> REQUIRED WORK: From the data below, return all lines holding the string "prediction".

> ENTRIES PROVIDED:
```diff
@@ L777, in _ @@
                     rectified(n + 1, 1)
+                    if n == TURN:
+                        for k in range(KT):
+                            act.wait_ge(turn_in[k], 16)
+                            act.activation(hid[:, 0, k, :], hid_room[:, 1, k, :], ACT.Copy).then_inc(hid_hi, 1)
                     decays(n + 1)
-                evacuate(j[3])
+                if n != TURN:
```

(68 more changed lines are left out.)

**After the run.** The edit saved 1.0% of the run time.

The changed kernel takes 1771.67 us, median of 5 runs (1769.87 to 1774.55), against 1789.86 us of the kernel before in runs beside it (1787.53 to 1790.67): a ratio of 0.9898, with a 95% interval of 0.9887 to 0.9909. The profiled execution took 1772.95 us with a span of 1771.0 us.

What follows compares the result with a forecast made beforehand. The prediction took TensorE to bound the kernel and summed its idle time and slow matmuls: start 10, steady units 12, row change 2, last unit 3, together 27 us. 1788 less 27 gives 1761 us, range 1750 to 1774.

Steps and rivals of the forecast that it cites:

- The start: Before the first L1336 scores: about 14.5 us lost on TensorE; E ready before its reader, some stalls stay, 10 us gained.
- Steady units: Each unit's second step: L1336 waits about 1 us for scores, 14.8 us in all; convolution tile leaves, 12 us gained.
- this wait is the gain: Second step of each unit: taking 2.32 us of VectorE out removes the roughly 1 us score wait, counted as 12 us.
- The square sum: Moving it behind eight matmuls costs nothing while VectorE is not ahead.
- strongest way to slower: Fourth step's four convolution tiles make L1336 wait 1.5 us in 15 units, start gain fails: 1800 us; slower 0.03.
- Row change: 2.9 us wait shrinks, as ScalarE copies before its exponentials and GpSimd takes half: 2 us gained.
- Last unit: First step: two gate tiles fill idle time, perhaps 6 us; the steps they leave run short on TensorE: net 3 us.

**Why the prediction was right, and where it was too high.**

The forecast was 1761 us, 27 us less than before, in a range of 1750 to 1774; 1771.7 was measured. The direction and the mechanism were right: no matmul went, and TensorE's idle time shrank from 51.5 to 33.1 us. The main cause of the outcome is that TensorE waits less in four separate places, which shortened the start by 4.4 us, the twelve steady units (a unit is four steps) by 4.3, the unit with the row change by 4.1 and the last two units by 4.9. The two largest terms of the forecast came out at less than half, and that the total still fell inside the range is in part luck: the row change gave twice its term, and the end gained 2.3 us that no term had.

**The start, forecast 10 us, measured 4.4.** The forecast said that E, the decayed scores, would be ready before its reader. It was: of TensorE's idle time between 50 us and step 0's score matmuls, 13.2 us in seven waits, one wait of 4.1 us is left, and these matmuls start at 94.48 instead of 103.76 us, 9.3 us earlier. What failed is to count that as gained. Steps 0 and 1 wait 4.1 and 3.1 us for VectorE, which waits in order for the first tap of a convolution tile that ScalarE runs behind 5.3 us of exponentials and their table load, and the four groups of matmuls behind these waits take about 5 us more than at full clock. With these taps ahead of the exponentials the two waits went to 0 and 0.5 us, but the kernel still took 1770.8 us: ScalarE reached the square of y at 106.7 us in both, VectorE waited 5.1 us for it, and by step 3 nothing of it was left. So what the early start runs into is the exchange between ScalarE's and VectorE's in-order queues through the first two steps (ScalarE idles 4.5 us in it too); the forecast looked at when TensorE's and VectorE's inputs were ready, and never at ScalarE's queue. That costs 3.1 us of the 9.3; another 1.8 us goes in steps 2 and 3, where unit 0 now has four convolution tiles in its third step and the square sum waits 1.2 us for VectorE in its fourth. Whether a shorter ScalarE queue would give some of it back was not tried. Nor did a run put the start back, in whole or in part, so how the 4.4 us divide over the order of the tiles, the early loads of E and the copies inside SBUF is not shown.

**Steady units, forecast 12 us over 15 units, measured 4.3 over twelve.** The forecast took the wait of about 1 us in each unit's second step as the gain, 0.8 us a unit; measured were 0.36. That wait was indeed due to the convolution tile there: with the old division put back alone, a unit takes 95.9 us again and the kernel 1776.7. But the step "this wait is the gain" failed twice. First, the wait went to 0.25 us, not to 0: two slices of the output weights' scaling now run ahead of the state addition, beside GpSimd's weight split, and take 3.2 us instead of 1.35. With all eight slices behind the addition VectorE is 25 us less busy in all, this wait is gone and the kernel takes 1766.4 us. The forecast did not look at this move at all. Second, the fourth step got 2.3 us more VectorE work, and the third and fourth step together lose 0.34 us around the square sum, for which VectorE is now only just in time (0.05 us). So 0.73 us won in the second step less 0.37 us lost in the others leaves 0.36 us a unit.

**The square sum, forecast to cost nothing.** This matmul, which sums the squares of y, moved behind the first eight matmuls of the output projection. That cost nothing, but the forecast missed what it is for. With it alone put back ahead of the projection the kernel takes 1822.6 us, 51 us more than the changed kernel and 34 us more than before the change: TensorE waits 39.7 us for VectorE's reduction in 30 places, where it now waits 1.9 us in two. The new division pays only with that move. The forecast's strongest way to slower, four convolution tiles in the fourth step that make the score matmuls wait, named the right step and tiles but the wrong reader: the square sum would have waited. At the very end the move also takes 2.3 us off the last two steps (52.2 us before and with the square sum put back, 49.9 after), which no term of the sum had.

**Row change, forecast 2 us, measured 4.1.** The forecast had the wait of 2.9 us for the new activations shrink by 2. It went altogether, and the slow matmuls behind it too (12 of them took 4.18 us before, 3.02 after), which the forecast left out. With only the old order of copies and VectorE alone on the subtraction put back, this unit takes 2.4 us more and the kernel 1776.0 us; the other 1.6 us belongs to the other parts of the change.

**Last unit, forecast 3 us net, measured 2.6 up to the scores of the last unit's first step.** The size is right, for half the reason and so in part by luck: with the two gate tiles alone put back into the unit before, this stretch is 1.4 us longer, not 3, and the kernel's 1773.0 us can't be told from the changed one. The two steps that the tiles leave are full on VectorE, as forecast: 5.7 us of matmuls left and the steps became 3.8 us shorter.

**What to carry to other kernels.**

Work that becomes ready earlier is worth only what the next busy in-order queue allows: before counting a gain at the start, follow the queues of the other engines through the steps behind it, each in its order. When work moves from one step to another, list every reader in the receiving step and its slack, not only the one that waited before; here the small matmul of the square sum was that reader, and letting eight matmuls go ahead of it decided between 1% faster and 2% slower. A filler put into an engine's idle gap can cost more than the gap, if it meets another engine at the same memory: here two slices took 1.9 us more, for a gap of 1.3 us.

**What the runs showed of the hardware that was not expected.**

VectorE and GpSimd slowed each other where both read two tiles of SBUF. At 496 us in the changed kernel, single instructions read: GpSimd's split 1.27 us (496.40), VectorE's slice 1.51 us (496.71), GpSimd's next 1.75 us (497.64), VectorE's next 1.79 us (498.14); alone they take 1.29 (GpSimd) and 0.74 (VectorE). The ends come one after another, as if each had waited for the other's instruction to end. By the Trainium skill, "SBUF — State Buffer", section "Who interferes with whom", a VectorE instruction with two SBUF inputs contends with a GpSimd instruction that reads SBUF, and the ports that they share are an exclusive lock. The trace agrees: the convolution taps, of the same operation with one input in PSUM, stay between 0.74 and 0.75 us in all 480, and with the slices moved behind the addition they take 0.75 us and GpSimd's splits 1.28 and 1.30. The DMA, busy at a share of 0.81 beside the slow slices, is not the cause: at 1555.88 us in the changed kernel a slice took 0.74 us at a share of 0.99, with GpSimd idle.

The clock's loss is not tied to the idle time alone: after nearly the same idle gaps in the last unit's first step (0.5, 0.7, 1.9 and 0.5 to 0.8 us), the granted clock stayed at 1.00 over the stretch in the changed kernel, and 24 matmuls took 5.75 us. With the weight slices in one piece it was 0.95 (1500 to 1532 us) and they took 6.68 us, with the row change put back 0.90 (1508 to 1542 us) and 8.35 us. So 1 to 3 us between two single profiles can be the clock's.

> OUTPUT BELOW:
What follows compares the result with a forecast made beforehand. The prediction took TensorE to bound the kernel and summed its idle time and slow matmuls: start 10, steady units 12, row change 2, last unit 3, together 27 us. 1788 less 27 gives 1761 us, range 1750 to 1774.
**Why the prediction was right, and where it was too high.**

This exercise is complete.